Если в сфере политики западногерманский консерватизм оказался достаточно прагматичным, то в области идеологии он продемонстрировал более тесную связь с прошлым и большую жесткость. В ФРГ уже в первые послевоенные годы оформилась своеобразная «консервативная культура», не утратившая преемственности с экстремистскими традициями былых времен. В первые послевоенные десятилетия она в той или иной мере впитала некоторые элементы англосаксонской консервативной традиции, но органического синтеза так и не произошло.
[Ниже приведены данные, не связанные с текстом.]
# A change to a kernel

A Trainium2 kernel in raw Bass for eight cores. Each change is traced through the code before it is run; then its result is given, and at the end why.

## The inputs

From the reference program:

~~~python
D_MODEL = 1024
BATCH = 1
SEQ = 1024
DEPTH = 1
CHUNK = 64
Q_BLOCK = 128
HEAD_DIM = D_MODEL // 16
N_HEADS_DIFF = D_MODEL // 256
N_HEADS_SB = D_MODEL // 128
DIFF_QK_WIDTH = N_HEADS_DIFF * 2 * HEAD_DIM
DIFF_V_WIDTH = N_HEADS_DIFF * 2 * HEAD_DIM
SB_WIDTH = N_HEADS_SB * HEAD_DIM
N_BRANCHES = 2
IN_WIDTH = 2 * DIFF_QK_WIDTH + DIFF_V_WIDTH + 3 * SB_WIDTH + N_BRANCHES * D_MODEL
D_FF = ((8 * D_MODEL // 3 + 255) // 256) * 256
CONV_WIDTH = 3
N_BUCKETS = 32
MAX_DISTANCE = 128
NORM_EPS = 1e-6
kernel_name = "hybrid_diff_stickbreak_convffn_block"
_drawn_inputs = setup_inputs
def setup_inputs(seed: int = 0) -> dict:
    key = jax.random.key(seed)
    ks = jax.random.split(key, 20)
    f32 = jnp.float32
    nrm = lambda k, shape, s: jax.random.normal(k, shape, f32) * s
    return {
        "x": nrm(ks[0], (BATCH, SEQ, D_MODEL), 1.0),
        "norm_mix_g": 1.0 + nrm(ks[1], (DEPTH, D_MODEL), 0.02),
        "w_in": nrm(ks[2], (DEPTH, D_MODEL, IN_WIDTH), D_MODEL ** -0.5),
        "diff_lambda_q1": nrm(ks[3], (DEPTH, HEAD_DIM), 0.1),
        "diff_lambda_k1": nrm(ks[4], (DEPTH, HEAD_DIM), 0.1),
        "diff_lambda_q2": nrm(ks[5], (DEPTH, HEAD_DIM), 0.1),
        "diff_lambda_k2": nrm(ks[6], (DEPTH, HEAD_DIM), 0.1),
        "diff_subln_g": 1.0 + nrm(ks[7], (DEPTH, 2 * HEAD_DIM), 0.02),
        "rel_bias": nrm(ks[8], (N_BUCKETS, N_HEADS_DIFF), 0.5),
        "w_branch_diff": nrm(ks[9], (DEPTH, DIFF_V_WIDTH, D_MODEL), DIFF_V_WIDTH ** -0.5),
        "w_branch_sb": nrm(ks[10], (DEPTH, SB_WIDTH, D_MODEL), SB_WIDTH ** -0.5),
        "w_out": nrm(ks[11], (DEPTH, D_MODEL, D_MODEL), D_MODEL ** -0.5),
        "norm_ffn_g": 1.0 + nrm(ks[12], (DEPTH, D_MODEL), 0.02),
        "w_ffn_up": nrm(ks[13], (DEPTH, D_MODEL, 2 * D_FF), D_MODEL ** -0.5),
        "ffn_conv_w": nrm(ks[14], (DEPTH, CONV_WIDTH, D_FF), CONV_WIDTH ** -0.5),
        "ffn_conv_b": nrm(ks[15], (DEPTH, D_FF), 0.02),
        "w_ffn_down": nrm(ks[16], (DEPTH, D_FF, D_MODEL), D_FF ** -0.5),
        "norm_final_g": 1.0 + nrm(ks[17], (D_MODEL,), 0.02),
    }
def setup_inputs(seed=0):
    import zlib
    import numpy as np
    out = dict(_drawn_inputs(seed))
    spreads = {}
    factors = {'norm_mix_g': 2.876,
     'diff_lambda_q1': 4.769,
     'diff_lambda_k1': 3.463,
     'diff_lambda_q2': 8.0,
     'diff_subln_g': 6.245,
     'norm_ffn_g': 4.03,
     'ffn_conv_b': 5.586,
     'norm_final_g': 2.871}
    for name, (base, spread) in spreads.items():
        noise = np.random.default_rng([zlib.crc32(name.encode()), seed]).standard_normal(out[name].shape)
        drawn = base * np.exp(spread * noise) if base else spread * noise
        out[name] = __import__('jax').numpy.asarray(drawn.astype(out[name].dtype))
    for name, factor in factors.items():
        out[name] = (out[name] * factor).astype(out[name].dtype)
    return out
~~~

Правоконсервативные и экстремистские тенденции особенно усилились после студенческих волнений конца 60-х годов, ухода ХДС/ХСС в оппозицию в 1969 г., парламентских выборов 1972 г., продемонстрировавших рост миролюбивых и демократических тенденций в ФРГ.
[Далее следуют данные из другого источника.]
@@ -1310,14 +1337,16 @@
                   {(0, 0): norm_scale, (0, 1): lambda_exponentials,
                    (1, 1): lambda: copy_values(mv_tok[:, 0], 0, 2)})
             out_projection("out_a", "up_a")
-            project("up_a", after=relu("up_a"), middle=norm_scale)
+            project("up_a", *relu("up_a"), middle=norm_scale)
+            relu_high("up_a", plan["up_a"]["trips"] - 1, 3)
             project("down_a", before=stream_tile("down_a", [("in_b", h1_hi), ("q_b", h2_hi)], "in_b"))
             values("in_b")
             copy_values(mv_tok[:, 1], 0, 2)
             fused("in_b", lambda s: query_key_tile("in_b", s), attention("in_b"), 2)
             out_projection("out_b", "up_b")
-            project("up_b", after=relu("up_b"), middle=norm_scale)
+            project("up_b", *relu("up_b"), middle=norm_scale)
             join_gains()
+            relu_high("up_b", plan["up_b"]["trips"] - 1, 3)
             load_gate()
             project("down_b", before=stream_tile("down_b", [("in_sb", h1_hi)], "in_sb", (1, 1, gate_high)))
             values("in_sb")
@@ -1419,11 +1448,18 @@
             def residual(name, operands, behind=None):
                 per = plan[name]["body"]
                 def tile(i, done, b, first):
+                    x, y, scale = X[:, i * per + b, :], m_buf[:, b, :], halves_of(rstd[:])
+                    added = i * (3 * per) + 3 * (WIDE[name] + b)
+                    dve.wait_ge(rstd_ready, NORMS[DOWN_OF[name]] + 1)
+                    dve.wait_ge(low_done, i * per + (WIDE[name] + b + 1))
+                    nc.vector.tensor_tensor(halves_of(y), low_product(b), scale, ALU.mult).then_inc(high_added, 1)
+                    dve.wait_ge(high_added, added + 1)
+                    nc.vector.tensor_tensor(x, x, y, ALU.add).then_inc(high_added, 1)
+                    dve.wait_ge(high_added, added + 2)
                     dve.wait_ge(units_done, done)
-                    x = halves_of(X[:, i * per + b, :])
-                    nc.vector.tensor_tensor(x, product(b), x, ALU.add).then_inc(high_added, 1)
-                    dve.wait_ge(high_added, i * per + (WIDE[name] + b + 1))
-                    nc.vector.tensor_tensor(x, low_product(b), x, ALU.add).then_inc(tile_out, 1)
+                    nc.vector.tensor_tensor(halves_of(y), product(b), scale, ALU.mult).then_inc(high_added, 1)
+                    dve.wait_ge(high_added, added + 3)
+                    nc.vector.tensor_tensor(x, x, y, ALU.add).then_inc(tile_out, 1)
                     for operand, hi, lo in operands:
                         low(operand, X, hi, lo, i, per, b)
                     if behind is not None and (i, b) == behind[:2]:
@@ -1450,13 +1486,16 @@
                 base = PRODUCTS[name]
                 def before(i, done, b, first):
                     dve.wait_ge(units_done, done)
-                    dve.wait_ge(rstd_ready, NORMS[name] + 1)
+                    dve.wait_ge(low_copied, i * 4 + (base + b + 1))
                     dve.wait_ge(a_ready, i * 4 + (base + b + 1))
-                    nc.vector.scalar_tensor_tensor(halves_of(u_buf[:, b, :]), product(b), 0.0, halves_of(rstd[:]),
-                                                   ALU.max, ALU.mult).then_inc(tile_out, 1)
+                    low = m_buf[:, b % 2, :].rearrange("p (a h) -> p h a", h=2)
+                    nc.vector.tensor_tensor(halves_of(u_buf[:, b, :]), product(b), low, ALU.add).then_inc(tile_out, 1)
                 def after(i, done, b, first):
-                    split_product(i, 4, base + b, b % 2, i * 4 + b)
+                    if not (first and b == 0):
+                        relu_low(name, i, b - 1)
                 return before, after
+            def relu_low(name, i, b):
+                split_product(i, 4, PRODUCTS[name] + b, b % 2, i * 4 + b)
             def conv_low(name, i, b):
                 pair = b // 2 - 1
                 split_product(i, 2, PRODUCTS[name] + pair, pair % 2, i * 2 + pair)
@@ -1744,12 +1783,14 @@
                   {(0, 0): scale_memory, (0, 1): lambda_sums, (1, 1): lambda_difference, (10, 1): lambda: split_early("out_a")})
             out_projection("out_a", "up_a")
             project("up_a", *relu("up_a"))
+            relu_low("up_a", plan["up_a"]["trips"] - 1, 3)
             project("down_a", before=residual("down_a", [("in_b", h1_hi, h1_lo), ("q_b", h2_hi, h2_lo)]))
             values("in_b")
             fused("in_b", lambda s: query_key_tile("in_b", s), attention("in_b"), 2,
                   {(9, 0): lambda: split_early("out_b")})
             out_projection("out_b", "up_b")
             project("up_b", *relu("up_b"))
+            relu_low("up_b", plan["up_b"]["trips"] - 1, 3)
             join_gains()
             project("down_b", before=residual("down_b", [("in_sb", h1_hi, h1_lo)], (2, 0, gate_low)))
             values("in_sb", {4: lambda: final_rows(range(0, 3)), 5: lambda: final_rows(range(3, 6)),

В результате поляризации идейно-политических сил в консервативный лагерь потянулись поправевшие либералы, а внутри этого лагеря громче зазвучали голоса правых консерваторов. Как отмечал известный философ социал-реформистской ориентации Ю. Хабермас, «обновление» западногерманского консерватизма заключалось в том, что он повернул от воспринятой после второй мировой войны политической культуры англосаксонского образца к иным источникам традиции, среди которых видное место занимает «младоконсерватизм» веймарского времени{239}
. Правда, следует заметить, что от этого источника западногерманские консерваторы никогда полностью не отворачивались.Упоминавшийся выше А. Молер, который одно время был секретарем Э. Юнгера, а затем входил в «мозговой трест» Ф.-Й. Штрауса, решительно обрушился в начале 70-х годов на либеральный консерватизм и его символ — Э. Берка. Это было одним из симптомов окончания периода приспособления в эволюции западногерманского консерватизма. «Ничего не имею против Берка, — оговаривался на всякий случай А. Молер, — этот консервативный классик был великим человеком. Но сегодня им злоупотребляют люди, которые пытаются абсолютизировать представленную им историческую форму консерватизма». Это, по мнению Молера, чрезвычайно опасно, так как «грозит удушением всякой соответствующей нашей ситуации иной формы консерватизма»{240}
. Более того, если считать либеральный консерватизм единственно возможной формой консерватизма, то иные его формы могут показаться «реакцией, диктатурой, фашизмом»{241}. Нельзя допустить того, чтобы консерваторов затолкали в «загон» либерального консерватизма. Э. Берк олицетворял специфическую английскую форму консерватизма, придерживаться ее в условиях ФРГ, когда у власти находилось правительство Брандта — Шееля (1969–1974), означало бы, на взгляд Молера, капитуляцию. В конечном счете он подводит к мысли, что эффективным может быть лишь обновленный вариант «консервативной революции» в традиции А. Мёллера ван ден Брука и Э. Юнгера.Весьма затяжным оказался процесс адаптации к послевоенному миру и у французских консервативных сил. Они не смогли выдвинуть какую-либо соответствующую духу времени собственную альтернативу и на всем протяжении IV Республики (1946–1958) продолжали держаться за старые социально-экономические и политические принципы, противясь даже буржуазно-реформистским тенденциям. Первоначально оплотом традиционного консерватизма являлась Республиканская партия свободы, которую поддерживали группировки так называемых независимых. Затем после их объединения возник Центр независимых и крестьян (ЦНК). Силу этой партии придавала поддержка значительной части буржуазии, не желавшей перестраиваться на новый государственно-монополистический лад. Ее сопротивление «дирижизму», т. е. государственному вмешательству, объяснялось не только психологическими мотивами, но и не лишенными оснований опасениями, что рычаги государственной власти могут оказаться в руках левых сил. Тем более что во Франции имелся недавний опыт пребывания коммунистов в правительстве, национализации, имевшей более демократический характер, чем в Англии. Поэтому «независимые» блокировали реформистские инициативы, от кого бы они ни исходили, в том числе и либерально-реформистский эксперимент П. Мендес-Франса. Их лидеры были поглощены чисто тактическими, сиюминутными проблемами, главным образом всякого рода комбинациями и сделками, обеспечивавшими их министерские портфели. «Независимые» не желали сковывать себя какими-то жесткими установками, которые могли бы стать препятствием для беспринципных сделок. С режимом IV Республики, на их взгляд, слишком демократичным, они так и не примирились полностью и способствовали его падению.